Required work:
Throughout the records below, find the lines with the string "pool" and give how many there are, nothing else.

Records from a collection:
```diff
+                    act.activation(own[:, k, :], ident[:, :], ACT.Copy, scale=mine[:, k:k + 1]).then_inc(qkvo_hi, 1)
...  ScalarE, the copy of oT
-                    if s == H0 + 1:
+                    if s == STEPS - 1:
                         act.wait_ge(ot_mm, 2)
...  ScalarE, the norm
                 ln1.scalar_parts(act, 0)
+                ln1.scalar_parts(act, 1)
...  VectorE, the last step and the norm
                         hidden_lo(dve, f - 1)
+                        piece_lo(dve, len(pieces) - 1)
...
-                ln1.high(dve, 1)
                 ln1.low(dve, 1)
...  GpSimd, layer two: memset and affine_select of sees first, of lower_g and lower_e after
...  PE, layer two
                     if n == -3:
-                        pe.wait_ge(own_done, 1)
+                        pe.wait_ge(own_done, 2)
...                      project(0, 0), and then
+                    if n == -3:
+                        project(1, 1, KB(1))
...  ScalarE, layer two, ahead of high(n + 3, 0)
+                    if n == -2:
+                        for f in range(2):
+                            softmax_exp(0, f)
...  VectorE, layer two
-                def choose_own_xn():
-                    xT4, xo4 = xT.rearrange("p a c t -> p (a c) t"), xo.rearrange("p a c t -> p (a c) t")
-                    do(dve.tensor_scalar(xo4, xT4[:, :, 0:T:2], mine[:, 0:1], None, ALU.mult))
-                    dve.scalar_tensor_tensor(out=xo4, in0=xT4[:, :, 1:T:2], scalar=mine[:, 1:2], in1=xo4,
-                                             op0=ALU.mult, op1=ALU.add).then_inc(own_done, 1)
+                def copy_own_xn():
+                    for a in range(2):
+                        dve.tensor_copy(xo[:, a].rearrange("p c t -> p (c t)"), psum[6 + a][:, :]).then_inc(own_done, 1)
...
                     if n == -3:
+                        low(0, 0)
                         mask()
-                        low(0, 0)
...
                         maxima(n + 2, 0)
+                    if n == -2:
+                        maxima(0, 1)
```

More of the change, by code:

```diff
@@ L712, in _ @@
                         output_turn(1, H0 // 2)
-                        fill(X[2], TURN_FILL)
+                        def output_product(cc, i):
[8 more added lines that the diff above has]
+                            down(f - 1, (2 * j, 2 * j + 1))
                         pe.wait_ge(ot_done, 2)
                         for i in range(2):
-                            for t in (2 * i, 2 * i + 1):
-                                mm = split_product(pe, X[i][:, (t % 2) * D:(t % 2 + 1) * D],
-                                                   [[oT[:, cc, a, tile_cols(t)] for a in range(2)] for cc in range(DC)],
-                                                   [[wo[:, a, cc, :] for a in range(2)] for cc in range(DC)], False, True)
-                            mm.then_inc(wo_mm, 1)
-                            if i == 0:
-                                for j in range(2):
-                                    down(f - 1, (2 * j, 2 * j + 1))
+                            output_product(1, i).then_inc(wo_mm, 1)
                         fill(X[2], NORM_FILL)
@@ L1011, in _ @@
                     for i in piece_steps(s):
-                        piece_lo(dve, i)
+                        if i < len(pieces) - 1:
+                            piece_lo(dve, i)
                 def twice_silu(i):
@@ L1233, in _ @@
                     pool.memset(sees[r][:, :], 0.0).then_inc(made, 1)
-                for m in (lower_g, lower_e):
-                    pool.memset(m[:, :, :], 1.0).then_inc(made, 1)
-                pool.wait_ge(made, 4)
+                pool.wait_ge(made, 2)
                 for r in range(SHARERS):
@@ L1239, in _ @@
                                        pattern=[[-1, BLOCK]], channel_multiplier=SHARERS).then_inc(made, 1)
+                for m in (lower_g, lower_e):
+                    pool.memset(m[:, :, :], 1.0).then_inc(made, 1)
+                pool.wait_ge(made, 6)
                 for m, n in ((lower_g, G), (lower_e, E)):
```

==

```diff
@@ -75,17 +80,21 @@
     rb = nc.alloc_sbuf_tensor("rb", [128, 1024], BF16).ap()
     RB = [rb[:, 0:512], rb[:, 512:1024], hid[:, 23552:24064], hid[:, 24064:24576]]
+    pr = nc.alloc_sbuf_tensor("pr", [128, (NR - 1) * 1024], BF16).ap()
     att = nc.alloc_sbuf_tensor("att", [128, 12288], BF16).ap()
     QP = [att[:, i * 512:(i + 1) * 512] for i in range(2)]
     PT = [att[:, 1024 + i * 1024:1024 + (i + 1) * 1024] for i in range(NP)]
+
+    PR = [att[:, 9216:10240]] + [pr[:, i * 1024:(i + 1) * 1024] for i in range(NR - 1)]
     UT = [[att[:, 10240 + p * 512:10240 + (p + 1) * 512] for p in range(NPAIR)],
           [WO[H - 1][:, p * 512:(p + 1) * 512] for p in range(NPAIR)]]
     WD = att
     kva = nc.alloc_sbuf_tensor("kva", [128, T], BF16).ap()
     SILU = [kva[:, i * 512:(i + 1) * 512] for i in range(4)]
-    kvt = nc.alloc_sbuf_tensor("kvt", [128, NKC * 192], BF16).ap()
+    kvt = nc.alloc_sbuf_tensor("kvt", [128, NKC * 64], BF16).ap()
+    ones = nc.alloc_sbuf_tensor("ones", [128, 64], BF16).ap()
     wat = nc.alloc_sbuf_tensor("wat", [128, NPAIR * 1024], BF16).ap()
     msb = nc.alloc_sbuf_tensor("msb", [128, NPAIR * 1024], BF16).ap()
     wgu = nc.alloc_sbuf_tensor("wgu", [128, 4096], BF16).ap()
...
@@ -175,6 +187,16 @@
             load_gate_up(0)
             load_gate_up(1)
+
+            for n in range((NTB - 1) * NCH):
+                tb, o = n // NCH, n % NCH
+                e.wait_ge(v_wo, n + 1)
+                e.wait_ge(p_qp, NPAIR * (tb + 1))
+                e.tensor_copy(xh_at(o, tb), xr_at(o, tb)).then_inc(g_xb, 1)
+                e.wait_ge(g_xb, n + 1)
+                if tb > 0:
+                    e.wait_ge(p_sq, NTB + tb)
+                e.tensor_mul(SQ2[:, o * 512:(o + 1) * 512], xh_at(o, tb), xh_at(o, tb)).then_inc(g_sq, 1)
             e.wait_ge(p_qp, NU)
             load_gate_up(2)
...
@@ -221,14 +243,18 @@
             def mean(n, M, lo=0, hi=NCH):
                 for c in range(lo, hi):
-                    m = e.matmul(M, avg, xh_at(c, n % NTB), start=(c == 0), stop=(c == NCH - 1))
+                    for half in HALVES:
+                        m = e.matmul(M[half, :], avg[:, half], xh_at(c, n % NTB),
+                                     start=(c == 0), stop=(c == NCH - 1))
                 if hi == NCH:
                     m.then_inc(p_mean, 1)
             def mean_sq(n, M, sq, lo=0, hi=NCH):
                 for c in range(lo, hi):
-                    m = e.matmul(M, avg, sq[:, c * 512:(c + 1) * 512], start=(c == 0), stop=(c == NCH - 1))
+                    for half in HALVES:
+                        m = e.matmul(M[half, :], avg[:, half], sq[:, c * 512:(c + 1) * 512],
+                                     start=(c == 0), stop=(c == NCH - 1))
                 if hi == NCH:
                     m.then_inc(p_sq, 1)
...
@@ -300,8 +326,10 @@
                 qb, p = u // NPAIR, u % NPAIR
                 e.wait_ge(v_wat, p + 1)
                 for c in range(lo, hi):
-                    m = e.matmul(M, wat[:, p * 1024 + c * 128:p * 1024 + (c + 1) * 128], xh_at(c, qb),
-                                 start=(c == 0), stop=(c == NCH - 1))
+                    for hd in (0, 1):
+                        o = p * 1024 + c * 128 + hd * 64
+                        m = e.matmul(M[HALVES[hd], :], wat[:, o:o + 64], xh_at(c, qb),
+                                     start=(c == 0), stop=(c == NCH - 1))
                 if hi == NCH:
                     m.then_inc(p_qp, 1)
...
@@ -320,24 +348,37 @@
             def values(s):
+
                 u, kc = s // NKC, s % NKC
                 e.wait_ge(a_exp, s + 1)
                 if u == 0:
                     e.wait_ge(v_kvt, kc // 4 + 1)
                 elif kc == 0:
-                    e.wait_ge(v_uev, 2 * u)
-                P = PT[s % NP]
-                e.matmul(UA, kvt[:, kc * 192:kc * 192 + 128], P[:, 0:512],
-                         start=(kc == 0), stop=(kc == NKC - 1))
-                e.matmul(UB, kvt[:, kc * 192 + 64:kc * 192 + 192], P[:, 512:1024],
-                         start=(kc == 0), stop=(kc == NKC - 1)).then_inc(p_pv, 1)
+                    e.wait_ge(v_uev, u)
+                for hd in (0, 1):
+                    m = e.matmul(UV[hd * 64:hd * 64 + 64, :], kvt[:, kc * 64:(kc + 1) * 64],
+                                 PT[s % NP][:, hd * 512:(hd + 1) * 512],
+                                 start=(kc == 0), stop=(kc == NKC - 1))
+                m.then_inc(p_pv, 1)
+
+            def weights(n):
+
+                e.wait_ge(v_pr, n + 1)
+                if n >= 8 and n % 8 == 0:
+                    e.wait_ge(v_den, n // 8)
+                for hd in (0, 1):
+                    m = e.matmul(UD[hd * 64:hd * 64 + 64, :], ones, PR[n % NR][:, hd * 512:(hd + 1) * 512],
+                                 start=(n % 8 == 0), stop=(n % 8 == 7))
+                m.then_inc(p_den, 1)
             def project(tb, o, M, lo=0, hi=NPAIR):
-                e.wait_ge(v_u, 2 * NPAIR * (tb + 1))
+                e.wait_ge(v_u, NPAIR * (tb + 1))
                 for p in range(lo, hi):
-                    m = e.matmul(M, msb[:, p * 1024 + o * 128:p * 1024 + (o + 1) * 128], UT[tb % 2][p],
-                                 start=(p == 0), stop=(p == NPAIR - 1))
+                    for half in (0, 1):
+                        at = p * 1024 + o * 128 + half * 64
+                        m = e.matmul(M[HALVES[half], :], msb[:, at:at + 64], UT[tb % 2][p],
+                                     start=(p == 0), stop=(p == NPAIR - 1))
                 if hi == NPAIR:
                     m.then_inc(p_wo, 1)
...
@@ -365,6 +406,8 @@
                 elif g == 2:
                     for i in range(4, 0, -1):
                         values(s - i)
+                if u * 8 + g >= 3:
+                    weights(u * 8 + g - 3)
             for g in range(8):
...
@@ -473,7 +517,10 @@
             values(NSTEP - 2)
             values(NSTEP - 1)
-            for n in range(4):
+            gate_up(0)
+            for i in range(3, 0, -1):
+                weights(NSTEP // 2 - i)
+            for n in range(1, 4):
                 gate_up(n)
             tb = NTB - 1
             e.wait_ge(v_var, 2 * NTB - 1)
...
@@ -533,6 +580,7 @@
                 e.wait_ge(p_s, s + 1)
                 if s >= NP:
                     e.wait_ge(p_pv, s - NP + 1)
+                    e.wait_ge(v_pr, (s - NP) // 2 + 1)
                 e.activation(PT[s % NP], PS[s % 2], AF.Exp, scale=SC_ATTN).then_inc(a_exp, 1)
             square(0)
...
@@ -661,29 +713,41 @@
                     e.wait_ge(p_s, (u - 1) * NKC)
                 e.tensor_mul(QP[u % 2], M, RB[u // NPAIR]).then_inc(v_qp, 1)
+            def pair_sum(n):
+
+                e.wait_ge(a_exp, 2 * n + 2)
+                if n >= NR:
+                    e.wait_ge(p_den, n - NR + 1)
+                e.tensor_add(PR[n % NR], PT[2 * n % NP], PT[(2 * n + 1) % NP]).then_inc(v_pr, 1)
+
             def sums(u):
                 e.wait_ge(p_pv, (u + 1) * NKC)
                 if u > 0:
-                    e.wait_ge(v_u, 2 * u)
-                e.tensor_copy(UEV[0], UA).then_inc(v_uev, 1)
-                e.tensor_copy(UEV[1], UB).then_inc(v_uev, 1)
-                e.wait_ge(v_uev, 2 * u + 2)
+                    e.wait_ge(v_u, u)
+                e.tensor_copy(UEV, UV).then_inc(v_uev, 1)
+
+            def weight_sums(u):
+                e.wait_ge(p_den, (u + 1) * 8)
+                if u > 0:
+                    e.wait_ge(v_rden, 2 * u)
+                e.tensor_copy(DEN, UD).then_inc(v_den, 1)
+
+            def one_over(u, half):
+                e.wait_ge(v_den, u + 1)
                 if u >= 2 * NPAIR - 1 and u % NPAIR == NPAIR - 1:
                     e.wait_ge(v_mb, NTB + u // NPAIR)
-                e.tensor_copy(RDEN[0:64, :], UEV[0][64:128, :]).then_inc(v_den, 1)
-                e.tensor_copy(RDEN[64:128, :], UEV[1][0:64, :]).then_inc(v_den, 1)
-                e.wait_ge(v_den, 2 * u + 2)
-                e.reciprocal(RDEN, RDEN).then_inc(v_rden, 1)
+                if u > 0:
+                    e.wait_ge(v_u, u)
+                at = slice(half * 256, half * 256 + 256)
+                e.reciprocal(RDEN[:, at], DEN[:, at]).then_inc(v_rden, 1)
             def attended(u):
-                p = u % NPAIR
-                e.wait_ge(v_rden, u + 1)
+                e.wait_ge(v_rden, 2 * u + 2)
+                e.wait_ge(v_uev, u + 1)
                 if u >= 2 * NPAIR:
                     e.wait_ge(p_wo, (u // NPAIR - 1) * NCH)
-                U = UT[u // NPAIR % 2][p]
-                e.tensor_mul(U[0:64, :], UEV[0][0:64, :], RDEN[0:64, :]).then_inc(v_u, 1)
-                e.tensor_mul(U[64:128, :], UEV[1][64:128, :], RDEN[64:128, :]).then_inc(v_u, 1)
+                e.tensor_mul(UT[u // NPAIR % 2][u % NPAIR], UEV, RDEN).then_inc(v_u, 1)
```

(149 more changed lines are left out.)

Answer to the exercise:
6